Navigation. Triangulating a position from known landmarks at known distances.
Acoustics and antennas. Beamforming and array geometry calculations frequently use sine-of-angle relationships.

Comparison to the Law of Cosines

The two laws complement each other:

Law of Cosines: best for SSS and SAS configurations.
Law of Sines: best for ASA and AAS configurations.
SSA: Law of Sines, with the ambiguity caveat.
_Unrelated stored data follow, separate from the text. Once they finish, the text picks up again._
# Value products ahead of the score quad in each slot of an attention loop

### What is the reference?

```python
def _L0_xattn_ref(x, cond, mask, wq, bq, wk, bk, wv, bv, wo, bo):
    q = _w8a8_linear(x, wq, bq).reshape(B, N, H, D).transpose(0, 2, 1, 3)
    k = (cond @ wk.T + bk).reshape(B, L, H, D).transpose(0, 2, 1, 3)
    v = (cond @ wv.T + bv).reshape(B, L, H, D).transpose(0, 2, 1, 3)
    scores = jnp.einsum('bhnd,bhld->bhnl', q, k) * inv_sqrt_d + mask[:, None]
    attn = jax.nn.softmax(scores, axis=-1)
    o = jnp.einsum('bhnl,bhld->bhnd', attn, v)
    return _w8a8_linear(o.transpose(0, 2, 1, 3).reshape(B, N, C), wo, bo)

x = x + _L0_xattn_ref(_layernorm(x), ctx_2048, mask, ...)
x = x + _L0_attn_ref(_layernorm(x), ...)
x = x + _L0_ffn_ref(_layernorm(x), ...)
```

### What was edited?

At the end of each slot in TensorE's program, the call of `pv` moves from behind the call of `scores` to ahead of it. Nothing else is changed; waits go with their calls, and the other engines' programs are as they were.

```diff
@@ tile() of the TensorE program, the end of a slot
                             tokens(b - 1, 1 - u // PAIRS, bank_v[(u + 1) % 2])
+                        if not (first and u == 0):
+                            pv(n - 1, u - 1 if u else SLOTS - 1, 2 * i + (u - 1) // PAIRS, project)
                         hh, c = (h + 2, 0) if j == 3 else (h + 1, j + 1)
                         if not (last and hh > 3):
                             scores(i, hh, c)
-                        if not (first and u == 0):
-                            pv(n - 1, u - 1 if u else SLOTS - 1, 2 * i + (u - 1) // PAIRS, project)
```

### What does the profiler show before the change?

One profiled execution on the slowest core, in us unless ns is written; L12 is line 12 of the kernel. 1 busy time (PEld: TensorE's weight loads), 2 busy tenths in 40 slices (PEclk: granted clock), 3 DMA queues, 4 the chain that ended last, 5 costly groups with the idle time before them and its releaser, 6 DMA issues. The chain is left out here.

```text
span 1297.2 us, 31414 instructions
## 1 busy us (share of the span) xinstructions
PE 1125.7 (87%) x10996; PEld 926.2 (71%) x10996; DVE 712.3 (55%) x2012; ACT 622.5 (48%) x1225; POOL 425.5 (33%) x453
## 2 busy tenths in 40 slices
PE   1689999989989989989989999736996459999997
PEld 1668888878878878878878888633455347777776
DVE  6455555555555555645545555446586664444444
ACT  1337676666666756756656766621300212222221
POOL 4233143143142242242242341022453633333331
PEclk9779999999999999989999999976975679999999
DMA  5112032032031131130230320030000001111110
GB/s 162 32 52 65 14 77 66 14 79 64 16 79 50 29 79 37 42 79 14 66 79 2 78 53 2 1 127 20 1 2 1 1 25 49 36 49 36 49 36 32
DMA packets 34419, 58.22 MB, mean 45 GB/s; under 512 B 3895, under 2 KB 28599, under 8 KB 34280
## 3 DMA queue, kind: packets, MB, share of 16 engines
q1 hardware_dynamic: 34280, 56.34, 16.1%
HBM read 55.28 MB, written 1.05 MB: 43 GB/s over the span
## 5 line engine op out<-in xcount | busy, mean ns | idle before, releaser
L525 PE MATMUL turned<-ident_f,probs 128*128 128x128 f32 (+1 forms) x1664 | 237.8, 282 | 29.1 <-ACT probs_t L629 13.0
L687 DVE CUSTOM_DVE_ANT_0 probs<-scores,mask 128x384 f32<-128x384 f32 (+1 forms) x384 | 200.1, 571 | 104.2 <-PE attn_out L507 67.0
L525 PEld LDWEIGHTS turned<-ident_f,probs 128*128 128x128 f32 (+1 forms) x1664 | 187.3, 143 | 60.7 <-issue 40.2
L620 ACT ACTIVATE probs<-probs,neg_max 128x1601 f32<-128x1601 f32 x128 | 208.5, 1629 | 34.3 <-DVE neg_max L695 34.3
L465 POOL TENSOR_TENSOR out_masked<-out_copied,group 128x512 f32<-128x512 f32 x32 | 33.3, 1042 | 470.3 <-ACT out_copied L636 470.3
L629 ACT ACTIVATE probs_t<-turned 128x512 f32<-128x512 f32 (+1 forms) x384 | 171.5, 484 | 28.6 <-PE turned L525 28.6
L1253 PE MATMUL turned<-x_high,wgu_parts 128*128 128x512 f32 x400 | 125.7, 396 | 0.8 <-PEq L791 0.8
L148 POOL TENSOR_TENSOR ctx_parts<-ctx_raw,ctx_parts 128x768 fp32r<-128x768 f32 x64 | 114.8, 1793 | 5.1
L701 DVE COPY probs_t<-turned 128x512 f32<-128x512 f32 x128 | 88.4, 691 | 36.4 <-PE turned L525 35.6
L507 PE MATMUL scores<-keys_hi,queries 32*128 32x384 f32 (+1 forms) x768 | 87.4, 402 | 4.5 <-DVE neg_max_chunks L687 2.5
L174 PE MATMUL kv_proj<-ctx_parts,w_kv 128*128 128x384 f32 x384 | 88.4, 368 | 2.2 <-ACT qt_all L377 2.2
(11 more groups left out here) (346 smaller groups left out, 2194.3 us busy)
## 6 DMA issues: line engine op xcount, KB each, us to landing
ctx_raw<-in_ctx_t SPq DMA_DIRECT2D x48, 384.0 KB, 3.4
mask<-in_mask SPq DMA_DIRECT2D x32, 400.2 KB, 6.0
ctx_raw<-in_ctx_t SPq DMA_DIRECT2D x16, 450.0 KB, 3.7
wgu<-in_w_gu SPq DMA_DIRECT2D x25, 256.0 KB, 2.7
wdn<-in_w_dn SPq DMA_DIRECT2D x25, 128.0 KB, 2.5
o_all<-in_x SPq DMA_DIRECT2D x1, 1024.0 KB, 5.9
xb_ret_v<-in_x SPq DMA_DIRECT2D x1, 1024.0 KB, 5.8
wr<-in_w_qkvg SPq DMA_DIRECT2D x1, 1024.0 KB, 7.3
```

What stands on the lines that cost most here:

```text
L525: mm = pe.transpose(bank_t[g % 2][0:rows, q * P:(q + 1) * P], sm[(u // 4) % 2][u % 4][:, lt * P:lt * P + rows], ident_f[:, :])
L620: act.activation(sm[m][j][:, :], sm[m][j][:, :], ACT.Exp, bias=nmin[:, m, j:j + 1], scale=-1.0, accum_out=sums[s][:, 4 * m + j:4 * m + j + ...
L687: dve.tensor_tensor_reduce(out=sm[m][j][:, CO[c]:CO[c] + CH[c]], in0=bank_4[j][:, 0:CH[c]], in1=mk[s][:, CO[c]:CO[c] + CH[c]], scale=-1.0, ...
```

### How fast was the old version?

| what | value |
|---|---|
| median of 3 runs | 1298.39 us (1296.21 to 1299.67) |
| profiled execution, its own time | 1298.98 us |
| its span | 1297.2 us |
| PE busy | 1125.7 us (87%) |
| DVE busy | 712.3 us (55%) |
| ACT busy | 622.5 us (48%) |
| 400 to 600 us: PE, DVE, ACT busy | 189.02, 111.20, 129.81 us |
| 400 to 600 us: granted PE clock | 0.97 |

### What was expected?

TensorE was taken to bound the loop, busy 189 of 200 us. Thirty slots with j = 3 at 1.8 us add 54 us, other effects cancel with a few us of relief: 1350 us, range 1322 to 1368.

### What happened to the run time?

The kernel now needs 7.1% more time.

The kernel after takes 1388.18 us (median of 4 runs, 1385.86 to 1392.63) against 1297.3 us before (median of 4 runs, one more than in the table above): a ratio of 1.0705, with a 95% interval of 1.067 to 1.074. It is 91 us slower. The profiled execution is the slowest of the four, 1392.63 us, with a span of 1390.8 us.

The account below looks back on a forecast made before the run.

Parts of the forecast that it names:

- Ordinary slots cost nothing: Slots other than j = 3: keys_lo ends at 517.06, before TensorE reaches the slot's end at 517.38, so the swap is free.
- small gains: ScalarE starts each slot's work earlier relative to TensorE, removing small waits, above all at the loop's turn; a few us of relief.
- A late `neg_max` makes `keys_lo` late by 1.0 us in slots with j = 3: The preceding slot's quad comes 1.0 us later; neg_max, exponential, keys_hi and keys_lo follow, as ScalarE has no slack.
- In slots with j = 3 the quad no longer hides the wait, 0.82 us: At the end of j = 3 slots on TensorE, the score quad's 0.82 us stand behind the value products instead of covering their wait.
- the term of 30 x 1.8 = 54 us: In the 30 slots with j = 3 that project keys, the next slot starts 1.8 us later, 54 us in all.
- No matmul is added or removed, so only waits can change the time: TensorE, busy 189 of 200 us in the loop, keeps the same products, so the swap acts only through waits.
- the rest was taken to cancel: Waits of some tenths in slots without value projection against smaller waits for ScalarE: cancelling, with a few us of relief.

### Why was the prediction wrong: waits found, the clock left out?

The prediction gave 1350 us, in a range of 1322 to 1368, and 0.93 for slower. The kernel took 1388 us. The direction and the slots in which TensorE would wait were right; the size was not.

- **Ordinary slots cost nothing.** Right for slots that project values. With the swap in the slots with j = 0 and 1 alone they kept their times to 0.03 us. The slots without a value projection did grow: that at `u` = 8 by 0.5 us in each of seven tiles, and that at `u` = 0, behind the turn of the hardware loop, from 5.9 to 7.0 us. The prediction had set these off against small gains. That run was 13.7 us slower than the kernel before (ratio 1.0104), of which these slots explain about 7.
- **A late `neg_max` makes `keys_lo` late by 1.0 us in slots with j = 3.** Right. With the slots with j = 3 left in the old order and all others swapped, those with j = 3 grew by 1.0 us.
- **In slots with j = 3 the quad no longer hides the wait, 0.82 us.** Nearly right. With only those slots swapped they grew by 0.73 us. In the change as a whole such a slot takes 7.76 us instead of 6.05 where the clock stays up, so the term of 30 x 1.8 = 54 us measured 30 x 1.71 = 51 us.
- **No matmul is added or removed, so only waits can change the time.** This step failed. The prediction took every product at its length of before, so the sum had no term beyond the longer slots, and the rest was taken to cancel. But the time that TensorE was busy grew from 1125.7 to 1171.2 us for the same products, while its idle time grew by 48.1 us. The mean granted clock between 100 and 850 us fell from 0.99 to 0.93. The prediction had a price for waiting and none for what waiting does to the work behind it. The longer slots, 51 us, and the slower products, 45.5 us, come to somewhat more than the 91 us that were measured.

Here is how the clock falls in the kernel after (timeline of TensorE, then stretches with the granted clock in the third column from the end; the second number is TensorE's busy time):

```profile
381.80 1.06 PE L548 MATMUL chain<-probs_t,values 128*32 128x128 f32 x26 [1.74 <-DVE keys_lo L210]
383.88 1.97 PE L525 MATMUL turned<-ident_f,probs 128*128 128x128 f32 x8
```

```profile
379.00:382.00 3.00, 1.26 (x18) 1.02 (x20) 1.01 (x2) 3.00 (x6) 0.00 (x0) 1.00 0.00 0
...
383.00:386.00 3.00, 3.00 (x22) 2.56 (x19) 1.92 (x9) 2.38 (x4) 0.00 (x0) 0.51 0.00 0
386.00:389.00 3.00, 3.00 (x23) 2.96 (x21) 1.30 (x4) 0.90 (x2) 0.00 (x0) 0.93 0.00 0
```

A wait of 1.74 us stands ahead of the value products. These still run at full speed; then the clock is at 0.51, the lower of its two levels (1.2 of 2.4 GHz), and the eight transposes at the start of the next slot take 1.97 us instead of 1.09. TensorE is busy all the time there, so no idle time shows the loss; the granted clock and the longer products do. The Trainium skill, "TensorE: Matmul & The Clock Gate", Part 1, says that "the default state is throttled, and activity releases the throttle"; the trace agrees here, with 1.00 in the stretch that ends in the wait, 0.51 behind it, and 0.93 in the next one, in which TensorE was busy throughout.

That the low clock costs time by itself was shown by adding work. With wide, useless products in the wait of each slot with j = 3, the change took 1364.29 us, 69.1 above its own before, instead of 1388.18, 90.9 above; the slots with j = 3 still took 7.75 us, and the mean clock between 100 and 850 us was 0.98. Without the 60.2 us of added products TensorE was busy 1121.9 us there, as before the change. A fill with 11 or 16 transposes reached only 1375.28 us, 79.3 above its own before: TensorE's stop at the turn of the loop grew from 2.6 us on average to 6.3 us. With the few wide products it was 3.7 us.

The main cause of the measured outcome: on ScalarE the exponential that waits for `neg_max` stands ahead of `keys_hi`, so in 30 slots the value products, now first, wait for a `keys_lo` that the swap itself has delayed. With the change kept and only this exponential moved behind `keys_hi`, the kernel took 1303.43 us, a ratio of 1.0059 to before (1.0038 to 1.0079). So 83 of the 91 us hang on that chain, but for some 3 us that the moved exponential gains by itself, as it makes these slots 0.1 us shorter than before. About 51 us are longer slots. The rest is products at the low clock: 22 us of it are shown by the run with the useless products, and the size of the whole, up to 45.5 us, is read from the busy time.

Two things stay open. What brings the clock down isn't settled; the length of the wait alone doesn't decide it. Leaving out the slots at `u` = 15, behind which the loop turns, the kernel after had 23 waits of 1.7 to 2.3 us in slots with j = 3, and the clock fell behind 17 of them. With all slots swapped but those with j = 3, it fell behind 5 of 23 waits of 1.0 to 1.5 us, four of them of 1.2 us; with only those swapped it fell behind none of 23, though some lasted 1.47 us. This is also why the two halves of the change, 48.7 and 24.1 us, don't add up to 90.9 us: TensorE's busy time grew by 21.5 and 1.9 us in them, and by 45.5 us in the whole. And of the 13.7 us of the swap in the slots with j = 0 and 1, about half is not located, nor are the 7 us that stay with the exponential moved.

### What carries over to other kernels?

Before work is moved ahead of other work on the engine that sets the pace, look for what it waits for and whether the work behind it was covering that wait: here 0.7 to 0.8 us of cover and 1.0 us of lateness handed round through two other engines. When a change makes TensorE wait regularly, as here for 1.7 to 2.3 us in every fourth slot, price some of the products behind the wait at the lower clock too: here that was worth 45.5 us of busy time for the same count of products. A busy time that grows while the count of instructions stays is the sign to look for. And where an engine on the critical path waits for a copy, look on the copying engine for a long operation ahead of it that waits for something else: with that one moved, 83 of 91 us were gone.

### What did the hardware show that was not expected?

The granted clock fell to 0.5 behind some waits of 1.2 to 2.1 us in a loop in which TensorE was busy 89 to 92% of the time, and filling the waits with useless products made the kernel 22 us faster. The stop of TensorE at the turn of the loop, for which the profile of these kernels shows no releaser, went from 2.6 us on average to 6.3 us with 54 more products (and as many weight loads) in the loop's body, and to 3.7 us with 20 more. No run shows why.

Together they cover every triangle where you have enough information to determine the rest. Memorize both formulas. Most trigonometry from there is choosing which one applies.

Takeaway

The Law of Sines: side-over-sine is constant for all three pairs. The constant equals the diameter of the circumscribed circle. The proof is one line via the area formula. SSA is the ambiguous case where two triangles can satisfy the same constraints. Combined with the Law of Cosines, it solves every triangle.

The Take

The Law of Sines is one of the most beautifully economical results in elementary trigonometry. A one-line proof, a clean formula, a deep connection to the circumcircle, and direct applications to surveying, navigation, and physics. The ambiguous case is a wrinkle worth understanding once, but the core law is as straightforward as math gets. Anyone who's learned the Pythagorean theorem and not the Law of Sines is missing the more general tool.